Physical requirements and working conditions :
• Consistent with its obligations under the law, the University will provide reasonable accommodation to any employee with a disability who requires accommodation to perform the essential functions of his or her job.
• Given the nature of this position, SLAC is open to on-site, hybrid, and remote work options.
Work standards :
• Interpersonal Skills: Demonstrates the ability to work well with Stanford colleagues and clients and with external organizations.
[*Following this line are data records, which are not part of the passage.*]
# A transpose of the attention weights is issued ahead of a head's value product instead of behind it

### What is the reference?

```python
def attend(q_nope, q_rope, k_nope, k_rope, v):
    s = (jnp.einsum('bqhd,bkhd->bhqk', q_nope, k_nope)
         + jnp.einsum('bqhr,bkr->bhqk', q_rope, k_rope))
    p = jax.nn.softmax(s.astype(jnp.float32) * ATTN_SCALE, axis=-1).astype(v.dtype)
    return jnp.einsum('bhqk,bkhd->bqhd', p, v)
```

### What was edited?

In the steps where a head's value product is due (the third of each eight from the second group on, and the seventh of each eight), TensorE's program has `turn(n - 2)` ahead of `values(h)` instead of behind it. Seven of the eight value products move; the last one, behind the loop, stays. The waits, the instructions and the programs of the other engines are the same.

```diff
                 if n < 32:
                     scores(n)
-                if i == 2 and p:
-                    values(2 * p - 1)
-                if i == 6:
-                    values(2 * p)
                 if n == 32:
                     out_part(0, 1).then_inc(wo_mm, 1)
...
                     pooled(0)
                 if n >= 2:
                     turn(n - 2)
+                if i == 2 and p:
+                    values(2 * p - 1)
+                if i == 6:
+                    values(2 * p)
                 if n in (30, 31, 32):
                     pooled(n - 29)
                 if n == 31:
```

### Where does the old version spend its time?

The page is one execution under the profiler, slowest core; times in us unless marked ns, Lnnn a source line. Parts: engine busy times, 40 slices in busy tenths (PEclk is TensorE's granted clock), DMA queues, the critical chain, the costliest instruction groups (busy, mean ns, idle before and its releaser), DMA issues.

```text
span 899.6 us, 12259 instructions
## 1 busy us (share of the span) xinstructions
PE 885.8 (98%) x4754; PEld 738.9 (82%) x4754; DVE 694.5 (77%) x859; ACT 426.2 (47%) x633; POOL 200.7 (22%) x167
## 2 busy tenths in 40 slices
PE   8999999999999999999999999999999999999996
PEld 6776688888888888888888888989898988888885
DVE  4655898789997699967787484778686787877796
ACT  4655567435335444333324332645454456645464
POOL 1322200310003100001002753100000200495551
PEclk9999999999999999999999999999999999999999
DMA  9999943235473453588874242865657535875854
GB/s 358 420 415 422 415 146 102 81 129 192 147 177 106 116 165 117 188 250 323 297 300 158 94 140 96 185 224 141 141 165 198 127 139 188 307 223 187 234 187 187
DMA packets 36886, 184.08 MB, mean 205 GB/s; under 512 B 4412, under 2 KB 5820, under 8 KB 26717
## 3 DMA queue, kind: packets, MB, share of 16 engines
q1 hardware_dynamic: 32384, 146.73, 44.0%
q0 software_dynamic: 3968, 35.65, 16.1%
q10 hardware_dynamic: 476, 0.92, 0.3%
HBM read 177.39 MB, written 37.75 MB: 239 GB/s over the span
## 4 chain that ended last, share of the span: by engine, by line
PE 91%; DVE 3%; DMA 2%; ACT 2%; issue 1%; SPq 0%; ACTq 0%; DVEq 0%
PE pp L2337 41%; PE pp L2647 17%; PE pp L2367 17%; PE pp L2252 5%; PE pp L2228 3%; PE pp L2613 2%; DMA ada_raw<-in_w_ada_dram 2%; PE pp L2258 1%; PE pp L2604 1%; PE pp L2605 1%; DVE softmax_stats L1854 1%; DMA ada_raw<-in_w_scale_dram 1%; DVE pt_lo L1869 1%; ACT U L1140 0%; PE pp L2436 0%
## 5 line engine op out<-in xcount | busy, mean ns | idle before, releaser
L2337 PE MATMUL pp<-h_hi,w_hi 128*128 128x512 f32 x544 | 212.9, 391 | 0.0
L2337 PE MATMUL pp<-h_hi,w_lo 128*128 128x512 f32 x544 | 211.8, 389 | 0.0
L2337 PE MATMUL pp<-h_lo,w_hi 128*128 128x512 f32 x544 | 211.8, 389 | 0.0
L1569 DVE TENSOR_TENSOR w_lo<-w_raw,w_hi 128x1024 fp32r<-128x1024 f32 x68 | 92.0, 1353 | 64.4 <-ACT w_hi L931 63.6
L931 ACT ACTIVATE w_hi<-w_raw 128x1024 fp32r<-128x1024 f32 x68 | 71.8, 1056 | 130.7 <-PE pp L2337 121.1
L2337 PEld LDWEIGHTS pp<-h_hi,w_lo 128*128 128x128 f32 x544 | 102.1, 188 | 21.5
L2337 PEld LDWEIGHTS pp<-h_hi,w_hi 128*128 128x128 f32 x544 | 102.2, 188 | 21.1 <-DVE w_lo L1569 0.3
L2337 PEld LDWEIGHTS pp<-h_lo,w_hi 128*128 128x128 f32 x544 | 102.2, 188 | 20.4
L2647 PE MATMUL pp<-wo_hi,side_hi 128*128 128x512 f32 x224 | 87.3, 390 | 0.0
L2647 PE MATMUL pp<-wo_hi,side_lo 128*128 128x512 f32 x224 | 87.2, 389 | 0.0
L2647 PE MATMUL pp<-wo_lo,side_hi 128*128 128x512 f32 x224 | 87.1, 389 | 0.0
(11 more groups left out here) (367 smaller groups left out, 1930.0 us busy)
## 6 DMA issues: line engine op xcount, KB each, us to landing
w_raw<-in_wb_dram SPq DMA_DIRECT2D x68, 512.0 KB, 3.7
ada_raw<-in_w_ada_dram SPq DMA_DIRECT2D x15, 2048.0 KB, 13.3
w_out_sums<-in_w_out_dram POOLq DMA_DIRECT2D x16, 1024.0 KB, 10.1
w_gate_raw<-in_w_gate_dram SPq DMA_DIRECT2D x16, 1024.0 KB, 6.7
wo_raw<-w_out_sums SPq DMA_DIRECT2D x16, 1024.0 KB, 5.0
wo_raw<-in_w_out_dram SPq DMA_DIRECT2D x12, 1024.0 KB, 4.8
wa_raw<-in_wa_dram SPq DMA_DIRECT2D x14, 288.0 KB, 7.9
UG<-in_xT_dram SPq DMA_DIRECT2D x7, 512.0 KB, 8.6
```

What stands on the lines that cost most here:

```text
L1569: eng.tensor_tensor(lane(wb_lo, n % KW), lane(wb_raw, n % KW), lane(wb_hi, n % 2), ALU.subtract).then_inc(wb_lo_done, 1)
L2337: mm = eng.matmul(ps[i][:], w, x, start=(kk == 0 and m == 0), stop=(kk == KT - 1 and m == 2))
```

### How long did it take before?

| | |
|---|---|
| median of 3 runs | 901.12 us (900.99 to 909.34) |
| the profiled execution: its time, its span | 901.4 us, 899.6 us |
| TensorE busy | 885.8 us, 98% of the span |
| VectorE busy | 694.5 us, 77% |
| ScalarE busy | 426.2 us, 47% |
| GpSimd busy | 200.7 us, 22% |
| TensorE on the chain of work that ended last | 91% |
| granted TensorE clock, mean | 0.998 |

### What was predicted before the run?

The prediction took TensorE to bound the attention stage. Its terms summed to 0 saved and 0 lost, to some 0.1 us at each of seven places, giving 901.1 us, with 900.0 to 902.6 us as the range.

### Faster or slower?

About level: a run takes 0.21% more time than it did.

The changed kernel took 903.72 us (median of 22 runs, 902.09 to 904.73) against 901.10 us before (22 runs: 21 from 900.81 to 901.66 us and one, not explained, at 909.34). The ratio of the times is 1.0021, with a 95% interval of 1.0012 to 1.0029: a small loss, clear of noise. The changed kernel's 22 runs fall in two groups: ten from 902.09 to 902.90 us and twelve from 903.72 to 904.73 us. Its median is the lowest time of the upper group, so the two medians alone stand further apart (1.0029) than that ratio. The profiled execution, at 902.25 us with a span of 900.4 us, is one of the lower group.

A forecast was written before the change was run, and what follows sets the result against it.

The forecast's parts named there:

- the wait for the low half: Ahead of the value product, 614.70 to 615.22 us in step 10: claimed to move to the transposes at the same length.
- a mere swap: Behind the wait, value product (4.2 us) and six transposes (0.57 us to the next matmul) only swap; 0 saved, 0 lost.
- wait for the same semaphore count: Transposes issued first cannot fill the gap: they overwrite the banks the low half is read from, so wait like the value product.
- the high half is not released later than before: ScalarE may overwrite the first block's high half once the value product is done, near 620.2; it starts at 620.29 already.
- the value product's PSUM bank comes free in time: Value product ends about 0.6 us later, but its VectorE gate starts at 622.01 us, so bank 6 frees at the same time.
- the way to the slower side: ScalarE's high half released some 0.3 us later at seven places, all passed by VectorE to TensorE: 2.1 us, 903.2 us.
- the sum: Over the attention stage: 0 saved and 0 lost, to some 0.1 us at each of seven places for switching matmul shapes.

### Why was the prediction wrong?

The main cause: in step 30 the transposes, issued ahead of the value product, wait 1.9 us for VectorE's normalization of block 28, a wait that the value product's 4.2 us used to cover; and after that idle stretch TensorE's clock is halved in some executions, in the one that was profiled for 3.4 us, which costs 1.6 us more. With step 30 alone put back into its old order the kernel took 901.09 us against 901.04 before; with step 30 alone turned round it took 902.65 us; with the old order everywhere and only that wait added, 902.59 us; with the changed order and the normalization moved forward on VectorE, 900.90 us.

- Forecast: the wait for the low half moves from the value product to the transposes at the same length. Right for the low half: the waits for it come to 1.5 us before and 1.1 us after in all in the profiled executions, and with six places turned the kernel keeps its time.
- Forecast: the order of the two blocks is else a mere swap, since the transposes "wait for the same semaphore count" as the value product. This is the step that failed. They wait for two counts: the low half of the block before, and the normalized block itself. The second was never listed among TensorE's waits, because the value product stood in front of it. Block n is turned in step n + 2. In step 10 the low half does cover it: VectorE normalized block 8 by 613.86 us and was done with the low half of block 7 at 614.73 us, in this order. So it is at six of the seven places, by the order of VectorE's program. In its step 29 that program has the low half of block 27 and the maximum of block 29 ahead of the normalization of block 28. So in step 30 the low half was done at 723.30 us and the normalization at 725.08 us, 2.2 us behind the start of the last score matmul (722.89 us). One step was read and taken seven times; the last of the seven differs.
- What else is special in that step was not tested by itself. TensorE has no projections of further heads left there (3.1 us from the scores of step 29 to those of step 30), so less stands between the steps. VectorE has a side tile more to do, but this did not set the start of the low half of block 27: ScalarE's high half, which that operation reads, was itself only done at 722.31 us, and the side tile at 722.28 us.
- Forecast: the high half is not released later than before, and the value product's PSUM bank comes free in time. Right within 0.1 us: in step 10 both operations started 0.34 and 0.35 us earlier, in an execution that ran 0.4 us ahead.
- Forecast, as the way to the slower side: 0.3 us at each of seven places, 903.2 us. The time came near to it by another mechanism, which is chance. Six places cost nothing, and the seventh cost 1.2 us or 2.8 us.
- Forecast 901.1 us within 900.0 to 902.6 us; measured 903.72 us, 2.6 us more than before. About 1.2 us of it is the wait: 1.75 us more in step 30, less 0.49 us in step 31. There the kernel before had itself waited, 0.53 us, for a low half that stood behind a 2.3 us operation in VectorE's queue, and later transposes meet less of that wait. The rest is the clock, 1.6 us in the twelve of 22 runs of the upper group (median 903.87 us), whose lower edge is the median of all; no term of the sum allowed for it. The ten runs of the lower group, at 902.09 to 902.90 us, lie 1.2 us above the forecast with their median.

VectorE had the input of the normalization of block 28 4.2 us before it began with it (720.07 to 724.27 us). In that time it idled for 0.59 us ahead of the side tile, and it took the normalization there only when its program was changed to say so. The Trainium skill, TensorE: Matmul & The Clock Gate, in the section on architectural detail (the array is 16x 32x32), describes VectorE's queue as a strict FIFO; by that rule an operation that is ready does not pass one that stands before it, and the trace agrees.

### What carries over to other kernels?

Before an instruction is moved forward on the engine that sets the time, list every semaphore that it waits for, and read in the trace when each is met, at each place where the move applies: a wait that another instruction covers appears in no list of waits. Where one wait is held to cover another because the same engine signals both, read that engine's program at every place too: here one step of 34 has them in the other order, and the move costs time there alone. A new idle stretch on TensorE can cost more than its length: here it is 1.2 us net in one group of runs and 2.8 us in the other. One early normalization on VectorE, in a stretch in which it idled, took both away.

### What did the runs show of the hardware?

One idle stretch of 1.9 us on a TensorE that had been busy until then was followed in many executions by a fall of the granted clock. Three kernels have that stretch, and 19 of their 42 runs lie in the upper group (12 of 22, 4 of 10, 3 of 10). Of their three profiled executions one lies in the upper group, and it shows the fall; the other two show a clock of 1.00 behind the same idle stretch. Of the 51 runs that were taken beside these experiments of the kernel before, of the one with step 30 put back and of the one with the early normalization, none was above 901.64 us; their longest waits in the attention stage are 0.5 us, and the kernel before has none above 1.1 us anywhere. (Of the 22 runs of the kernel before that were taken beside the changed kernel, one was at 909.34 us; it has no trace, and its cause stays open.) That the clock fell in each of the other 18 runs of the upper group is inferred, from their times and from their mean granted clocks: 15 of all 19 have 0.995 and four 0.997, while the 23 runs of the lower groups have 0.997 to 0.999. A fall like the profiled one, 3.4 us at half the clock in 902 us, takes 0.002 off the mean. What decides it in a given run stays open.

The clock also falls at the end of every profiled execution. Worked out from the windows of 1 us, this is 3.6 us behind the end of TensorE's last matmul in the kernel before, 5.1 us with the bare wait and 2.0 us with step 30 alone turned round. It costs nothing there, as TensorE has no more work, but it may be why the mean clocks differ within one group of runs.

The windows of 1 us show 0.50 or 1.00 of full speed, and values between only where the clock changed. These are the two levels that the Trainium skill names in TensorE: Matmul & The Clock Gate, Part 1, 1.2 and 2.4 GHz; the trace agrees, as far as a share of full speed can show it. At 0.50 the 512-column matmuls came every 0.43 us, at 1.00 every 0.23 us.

• Promote Culture of Safety: Demonstrates commitment to personal responsibility and value for environment, safety and security; communicates related concerns; uses and promotes safe behaviors based on training and lessons learned. Meets the applicable roles and responsibilities as described in the ESH Manual, Chapter 1General Policy and Responsibilities: http://www-
• Subject to and expected to comply with all applicable University policies and procedures, including but not limited to the personnel policies and other policies found in the University's Administrative Guide,
Classification Title: Software Developer 3
Duration: Regular Continuing
Job code: 4823
The expected pay range for this position is $137,773 to $ 194,585 per annum. SLAC National Accelerator Laboratory/Stanford University provides pay ranges representing its good faith estimate of the salary the university reasonably expects to pay for a position upon hire. The pay offered to a selected candidate will be determined based on factors such as (but not limited to) the scope and responsibilities of the position, the qualifications of the selected candidate, departmental budget availability, internal equity, geographic location and external market pay for comparable jobs. At SLAC/Stanford, base pay represents only one aspect of the comprehensive rewards package.
SLAC National Accelerator Laboratory is an Affirmative Action / Equal Opportunity Employer and supports diversity in the workplace. All employment decisions are made without regard to race, color, religion, sex, national origin, age, disability, veteran status, marital or family status, sexual orientation, gender identity, or genetic information. All staff at SLAC National Accelerator Laboratory must be able to demonstrate the legal right to work in the United States. SLAC is an E-Verify employer.